*Your task:*
Search the records that follow and extract every line containing the string "xcount".

*Data items:*
·····
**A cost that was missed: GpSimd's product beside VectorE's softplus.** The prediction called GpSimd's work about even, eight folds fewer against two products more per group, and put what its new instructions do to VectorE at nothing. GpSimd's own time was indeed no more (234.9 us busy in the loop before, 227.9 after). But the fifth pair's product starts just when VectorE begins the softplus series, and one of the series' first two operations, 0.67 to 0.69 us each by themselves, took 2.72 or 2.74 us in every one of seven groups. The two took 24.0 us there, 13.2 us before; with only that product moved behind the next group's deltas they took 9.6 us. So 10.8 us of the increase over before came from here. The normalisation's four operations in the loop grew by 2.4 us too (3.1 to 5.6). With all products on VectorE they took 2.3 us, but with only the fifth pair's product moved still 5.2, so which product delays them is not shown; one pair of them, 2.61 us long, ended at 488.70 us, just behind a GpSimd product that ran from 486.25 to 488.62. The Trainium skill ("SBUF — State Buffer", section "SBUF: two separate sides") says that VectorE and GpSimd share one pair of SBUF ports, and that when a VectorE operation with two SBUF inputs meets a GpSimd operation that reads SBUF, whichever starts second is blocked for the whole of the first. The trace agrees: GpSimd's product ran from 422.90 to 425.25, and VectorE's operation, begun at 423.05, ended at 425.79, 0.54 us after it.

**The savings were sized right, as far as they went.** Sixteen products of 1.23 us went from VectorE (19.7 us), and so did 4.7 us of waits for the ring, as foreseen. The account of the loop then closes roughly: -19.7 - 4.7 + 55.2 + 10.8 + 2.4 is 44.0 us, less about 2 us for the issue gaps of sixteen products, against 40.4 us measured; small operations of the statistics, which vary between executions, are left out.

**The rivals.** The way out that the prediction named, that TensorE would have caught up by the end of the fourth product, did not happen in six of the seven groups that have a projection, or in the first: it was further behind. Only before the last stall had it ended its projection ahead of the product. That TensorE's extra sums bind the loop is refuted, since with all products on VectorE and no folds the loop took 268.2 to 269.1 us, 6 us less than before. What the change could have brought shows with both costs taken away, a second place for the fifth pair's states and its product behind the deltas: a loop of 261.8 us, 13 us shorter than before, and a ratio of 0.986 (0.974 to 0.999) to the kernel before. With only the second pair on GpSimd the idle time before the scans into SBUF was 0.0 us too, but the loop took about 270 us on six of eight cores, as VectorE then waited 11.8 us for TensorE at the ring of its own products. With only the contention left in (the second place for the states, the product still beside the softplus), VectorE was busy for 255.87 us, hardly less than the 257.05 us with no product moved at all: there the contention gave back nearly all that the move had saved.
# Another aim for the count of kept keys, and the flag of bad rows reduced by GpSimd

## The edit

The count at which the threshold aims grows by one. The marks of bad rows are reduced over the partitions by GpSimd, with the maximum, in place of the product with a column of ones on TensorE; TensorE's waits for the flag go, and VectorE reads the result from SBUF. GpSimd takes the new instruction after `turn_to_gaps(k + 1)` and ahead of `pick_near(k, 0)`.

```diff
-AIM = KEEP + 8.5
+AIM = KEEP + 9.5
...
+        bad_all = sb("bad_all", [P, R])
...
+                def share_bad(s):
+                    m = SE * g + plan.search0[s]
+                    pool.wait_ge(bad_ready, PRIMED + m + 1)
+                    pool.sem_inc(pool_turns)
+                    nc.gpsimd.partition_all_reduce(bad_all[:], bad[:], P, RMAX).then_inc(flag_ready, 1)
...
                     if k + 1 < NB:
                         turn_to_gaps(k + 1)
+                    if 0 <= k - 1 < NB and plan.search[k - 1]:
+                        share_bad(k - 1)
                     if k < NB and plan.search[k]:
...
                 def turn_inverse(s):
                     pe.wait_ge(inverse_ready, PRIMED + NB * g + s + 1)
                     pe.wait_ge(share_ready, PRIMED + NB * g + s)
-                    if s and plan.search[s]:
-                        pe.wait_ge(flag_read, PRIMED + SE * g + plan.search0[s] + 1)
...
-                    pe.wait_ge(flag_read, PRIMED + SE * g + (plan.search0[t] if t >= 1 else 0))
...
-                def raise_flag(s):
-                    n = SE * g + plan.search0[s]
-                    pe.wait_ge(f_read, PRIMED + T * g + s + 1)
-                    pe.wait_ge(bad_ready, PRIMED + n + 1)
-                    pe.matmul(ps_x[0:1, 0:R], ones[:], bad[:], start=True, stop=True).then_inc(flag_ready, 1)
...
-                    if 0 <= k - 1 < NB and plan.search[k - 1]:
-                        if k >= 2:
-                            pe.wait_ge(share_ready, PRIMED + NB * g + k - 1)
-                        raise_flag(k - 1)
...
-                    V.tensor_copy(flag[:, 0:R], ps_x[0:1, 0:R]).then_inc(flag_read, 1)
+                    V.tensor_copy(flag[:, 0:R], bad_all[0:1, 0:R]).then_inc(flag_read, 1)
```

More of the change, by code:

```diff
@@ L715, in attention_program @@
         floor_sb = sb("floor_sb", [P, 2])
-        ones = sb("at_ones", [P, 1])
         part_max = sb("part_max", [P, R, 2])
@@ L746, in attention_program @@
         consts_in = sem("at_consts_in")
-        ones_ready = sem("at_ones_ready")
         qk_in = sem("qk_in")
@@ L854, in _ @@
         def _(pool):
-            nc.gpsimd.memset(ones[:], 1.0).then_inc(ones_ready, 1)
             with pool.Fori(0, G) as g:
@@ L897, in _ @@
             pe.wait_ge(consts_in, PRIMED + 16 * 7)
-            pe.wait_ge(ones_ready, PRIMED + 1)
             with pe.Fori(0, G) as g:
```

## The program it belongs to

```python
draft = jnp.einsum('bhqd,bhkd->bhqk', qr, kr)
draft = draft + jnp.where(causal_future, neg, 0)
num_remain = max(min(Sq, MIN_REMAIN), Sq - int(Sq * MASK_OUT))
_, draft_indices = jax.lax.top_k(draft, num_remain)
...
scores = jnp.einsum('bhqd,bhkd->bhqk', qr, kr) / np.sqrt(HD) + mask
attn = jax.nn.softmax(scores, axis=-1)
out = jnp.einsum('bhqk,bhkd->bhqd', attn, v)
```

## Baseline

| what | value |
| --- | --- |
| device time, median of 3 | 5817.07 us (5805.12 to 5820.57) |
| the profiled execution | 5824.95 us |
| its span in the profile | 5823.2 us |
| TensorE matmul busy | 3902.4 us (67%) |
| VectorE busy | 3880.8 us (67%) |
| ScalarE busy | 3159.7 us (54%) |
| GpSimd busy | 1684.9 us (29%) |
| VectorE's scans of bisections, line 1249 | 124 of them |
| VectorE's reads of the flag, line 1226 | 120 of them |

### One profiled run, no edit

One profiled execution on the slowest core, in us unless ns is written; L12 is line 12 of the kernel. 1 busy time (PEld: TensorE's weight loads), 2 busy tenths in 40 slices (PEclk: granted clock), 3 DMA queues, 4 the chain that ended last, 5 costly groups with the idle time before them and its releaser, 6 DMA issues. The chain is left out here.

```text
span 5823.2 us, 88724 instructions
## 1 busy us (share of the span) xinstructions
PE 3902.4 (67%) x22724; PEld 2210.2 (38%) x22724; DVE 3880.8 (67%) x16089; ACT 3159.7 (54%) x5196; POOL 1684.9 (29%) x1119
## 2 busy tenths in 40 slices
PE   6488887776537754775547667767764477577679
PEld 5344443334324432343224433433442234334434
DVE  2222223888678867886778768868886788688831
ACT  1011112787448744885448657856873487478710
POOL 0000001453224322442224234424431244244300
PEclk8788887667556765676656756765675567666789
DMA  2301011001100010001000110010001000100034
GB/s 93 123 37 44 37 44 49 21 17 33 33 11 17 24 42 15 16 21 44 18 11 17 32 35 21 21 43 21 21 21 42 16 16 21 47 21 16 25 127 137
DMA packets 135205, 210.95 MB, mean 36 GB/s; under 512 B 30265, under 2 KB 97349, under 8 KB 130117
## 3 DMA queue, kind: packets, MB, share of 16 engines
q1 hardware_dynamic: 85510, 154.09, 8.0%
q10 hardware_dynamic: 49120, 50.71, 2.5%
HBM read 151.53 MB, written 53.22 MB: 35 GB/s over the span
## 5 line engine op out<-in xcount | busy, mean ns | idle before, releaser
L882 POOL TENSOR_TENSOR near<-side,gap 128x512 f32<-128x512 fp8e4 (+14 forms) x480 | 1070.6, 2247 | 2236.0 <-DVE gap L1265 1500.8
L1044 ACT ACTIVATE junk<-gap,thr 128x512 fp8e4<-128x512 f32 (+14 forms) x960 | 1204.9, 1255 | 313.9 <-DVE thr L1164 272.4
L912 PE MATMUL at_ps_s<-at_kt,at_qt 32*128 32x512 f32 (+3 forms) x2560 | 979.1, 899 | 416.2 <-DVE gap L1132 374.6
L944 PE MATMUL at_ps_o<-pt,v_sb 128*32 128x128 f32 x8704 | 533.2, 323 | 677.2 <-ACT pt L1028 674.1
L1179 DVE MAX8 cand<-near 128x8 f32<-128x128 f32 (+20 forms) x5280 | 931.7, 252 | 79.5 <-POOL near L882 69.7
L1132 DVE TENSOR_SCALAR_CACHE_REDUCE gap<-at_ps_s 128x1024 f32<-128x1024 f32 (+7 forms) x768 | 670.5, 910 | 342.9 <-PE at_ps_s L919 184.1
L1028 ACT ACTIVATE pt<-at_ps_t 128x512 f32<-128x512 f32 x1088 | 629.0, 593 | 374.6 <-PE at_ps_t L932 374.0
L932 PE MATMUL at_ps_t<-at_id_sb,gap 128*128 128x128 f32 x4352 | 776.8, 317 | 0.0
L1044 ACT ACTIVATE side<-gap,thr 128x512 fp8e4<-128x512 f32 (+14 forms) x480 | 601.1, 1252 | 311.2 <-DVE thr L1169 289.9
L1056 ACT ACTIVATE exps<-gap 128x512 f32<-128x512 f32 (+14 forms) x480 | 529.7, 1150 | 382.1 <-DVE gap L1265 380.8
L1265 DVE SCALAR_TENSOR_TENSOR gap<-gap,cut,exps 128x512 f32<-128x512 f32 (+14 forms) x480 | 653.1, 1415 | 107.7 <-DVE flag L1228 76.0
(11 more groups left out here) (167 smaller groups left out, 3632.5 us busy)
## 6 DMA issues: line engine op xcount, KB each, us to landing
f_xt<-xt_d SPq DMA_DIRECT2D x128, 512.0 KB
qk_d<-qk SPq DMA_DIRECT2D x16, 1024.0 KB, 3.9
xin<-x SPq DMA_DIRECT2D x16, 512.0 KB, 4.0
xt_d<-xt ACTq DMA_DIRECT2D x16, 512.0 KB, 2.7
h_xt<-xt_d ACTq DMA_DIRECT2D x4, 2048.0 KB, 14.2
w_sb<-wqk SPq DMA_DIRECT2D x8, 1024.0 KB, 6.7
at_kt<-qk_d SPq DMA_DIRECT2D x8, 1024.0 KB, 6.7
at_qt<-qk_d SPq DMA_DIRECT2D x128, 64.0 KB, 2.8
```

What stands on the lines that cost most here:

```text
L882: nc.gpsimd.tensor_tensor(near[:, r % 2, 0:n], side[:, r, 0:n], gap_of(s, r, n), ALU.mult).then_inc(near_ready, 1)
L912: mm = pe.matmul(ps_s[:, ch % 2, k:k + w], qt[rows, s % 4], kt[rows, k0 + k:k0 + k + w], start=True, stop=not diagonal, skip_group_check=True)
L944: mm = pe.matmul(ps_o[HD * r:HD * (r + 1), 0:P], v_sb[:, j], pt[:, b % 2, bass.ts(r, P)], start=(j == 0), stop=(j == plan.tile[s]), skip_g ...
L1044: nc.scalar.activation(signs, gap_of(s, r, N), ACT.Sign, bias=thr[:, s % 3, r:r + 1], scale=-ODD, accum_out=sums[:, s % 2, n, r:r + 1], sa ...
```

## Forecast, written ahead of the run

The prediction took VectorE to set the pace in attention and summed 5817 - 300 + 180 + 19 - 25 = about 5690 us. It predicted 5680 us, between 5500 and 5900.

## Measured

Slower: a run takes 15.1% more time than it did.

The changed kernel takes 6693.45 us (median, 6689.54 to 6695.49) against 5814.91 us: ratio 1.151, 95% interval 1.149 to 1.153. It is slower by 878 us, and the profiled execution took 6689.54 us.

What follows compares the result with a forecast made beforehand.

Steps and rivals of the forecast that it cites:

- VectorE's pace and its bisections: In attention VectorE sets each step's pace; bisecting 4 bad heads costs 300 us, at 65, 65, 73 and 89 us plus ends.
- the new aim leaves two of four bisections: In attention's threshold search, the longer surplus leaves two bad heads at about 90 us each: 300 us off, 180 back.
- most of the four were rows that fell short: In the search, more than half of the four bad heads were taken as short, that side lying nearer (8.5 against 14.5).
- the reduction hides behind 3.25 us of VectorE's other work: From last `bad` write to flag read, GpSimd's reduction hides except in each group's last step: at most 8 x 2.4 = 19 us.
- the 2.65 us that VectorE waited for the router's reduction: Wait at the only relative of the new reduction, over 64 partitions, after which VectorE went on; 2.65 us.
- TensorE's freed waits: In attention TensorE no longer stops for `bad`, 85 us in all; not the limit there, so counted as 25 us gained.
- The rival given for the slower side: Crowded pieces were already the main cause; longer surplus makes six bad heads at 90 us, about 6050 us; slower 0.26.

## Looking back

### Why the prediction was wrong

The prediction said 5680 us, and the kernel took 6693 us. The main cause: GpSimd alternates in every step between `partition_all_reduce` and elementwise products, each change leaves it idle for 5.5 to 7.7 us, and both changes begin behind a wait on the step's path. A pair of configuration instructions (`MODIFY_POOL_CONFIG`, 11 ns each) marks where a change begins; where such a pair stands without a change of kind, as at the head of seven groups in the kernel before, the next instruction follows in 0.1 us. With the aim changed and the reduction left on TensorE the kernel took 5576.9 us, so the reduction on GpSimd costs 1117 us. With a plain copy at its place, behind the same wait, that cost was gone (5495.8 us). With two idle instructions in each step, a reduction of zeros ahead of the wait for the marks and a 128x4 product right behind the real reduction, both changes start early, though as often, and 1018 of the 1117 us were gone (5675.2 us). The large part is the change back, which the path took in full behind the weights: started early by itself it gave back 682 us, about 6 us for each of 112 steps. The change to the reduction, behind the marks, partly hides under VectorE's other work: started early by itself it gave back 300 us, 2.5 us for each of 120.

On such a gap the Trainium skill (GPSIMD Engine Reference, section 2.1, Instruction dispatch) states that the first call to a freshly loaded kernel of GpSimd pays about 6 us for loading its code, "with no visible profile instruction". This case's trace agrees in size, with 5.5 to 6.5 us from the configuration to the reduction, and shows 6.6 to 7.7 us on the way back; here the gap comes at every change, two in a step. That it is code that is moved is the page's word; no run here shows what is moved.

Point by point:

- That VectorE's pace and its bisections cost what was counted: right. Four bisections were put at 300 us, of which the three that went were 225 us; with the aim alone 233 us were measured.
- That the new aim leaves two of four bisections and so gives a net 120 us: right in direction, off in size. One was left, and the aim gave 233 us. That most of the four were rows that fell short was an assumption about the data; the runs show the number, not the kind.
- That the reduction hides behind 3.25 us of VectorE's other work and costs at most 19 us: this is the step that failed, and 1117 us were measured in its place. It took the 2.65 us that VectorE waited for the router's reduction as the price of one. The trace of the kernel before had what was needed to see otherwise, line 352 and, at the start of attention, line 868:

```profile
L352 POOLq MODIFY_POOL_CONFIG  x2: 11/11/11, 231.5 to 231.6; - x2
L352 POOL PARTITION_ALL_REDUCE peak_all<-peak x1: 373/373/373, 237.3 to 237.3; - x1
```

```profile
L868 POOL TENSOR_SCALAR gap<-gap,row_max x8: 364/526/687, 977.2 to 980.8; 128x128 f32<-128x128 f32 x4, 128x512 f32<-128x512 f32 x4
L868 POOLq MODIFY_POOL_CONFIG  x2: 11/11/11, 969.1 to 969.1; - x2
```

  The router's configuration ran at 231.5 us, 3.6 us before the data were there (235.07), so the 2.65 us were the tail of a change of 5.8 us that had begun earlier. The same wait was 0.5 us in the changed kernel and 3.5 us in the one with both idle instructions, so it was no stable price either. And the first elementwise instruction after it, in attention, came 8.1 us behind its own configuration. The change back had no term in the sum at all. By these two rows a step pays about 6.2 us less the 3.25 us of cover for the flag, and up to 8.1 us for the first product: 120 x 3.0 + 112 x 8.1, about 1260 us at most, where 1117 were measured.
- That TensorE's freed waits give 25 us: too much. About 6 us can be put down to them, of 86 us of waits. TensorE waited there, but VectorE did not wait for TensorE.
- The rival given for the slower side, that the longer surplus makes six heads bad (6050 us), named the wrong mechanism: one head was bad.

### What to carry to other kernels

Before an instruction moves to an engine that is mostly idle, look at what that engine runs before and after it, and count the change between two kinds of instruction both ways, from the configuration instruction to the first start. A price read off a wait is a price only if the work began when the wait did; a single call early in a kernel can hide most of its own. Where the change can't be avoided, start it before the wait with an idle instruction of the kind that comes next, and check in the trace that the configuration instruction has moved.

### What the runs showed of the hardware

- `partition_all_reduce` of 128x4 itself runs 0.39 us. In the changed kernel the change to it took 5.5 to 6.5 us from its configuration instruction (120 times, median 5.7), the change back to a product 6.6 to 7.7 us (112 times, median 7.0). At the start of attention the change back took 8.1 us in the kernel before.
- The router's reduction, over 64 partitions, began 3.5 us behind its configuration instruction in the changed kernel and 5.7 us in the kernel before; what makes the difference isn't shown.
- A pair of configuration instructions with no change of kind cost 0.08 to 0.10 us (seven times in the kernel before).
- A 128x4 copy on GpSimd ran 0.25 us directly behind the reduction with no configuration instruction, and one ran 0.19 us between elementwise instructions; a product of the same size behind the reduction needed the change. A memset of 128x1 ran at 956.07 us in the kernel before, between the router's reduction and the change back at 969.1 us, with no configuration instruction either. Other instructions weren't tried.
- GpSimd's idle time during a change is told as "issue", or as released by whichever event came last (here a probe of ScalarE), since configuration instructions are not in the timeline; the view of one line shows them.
·····
*Response:*
## 5 line engine op out<-in xcount | busy, mean ns | idle before, releaser
## 6 DMA issues: line engine op xcount, KB each, us to landing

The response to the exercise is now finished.